A 5G backed "smart" industrial base also provides the ability for factories to switch to the production of medical supplies as needed, leading to greater efficiencies and an ability to mitigate drops in manpower and output caused by COVID-19 or other threats.

Beyond the Middle Kingdom's borders though, is evidence of a far greater victory. The race for securing the future direction of 5G became a matter of pride, masquerading as a security concern for the United States. As recently as February, the U.S. Attorney General William Barr had suggested that the U.S. and its allies invest in Huawei's competitors in order to reduce Chinese influence. Veiled threats were also made to U.S. allies Germany and the United Kingdom over using Huawei's technology.

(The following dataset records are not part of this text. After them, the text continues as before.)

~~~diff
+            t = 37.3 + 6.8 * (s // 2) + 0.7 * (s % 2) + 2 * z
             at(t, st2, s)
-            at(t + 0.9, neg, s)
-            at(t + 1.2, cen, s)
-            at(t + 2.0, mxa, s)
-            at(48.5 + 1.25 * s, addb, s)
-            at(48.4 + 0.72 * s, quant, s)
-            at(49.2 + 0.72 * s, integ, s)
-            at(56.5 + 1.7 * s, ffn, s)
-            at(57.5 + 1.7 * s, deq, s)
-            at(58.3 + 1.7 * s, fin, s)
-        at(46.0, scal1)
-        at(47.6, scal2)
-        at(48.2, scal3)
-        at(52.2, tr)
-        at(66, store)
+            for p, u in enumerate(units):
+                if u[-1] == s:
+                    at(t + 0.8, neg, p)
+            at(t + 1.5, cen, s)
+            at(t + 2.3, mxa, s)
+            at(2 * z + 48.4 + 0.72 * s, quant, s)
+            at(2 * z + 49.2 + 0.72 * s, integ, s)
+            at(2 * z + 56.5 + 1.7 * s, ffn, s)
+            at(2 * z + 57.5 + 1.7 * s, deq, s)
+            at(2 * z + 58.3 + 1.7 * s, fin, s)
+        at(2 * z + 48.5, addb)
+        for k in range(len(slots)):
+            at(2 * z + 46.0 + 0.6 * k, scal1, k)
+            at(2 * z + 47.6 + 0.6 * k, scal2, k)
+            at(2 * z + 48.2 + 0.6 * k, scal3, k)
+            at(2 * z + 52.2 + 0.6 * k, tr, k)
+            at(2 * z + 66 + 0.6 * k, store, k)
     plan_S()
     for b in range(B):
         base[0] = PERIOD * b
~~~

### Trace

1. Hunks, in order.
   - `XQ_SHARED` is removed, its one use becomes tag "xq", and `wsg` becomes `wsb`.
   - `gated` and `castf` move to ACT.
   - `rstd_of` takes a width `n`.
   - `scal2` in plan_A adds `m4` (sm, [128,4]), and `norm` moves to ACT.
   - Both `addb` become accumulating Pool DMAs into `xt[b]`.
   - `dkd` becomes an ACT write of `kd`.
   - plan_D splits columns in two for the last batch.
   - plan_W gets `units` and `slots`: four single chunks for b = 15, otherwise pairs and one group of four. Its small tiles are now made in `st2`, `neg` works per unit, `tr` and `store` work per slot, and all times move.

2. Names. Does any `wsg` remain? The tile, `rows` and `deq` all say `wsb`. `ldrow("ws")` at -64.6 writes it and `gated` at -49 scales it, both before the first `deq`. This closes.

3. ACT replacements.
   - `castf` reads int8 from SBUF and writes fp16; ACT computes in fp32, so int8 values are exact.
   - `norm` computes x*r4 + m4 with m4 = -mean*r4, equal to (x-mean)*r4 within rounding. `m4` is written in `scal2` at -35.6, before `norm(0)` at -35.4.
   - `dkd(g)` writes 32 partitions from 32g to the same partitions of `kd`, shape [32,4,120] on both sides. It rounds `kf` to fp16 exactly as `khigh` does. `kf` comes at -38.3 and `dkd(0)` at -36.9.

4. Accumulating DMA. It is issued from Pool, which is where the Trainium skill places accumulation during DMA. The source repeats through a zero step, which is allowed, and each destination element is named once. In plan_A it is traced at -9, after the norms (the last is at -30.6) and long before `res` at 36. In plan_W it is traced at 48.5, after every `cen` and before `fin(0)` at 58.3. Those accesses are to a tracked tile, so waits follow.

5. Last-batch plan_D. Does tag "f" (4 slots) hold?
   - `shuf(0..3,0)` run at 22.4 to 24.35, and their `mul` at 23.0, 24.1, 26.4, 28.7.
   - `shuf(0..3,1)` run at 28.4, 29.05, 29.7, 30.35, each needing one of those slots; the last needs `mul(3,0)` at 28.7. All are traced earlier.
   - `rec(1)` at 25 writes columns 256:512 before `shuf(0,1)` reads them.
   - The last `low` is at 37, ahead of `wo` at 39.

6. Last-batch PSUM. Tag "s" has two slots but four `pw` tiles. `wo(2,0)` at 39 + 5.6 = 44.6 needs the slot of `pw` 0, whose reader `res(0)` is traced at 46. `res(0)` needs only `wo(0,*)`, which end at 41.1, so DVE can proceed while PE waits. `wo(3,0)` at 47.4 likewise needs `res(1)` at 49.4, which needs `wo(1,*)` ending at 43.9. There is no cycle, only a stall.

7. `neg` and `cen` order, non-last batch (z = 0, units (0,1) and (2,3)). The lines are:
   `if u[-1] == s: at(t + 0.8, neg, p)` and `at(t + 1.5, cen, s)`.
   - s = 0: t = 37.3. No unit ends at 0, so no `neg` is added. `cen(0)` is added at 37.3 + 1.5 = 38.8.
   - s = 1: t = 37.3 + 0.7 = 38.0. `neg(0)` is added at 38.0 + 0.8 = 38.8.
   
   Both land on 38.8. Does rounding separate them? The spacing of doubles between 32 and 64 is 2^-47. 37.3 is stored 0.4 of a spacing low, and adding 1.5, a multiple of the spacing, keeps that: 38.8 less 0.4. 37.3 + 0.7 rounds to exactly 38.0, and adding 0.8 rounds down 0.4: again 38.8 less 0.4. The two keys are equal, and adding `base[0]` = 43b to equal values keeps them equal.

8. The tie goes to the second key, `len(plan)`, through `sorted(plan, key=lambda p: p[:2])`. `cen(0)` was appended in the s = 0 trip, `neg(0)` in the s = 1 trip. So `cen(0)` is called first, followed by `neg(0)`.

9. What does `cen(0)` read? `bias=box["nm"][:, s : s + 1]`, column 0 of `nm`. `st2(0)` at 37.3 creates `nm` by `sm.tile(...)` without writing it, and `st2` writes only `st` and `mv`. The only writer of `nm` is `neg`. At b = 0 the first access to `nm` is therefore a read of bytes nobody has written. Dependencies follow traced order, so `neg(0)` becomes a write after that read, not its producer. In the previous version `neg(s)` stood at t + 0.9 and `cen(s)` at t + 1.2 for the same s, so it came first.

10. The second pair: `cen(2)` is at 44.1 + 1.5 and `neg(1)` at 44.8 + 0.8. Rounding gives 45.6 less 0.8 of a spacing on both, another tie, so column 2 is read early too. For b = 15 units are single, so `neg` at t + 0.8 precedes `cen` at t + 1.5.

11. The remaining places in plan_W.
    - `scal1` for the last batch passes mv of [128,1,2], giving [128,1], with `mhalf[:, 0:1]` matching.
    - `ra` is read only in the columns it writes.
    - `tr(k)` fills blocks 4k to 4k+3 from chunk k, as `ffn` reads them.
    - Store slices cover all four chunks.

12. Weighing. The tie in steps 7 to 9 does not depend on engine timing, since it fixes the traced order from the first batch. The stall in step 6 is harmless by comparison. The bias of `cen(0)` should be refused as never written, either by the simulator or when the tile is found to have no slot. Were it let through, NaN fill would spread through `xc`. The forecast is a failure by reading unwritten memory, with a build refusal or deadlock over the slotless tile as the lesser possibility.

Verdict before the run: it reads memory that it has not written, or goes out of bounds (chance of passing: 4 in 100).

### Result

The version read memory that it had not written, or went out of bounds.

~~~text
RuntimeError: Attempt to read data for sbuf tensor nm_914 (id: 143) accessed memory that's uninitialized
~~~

Ultimately, these efforts were in vain. U.S. firms such as Motorola were unable to compete with the likes of Huawei or Scandinavian rivals Ericsson and Nokia. Consequently, Washington had to relent, lifting a ban on firms collaborating with Huawei on establishing global 5G standards. This marked a momentous step for China as domestic firms such as Huawei and Oppo will play a significant role in shaping the future of the technology, in a position hitherto dominated by U.S. firms.

Unlike the fragmented rollout of 4G, 5G standardization opens the door to new markets for handset manufacturers and offers the potential for a more interconnected future with enhanced compatibility.

Challenges remain though. Despite relenting on standardization, the U.S. continues to apply pressure to its allies to prevent Huawei from installing infrastructure. The cost of 5G is also a sizeable investment for nations. In emerging markets, adoption will be slow. The president of the Global Mobile Suppliers Association, Joe Bernett, pointed out that "22 network operators are investing in 5G in Africa. However, only 3 have launched commercial services." Furthermore, the continent's leading handset manufacturer Transsion, with a 34 percent market share, does not even offer a 5G handset. These challenges are surmountable given time however.

The dawn of 5G maturation in China marks the next step of the country's economic fruition. The Chinese-led establishment of global 5G standards places the nation at the forefront of the technology and with an imminent network completion, the true potential of the technology will begin to be seen and adopted worldwide.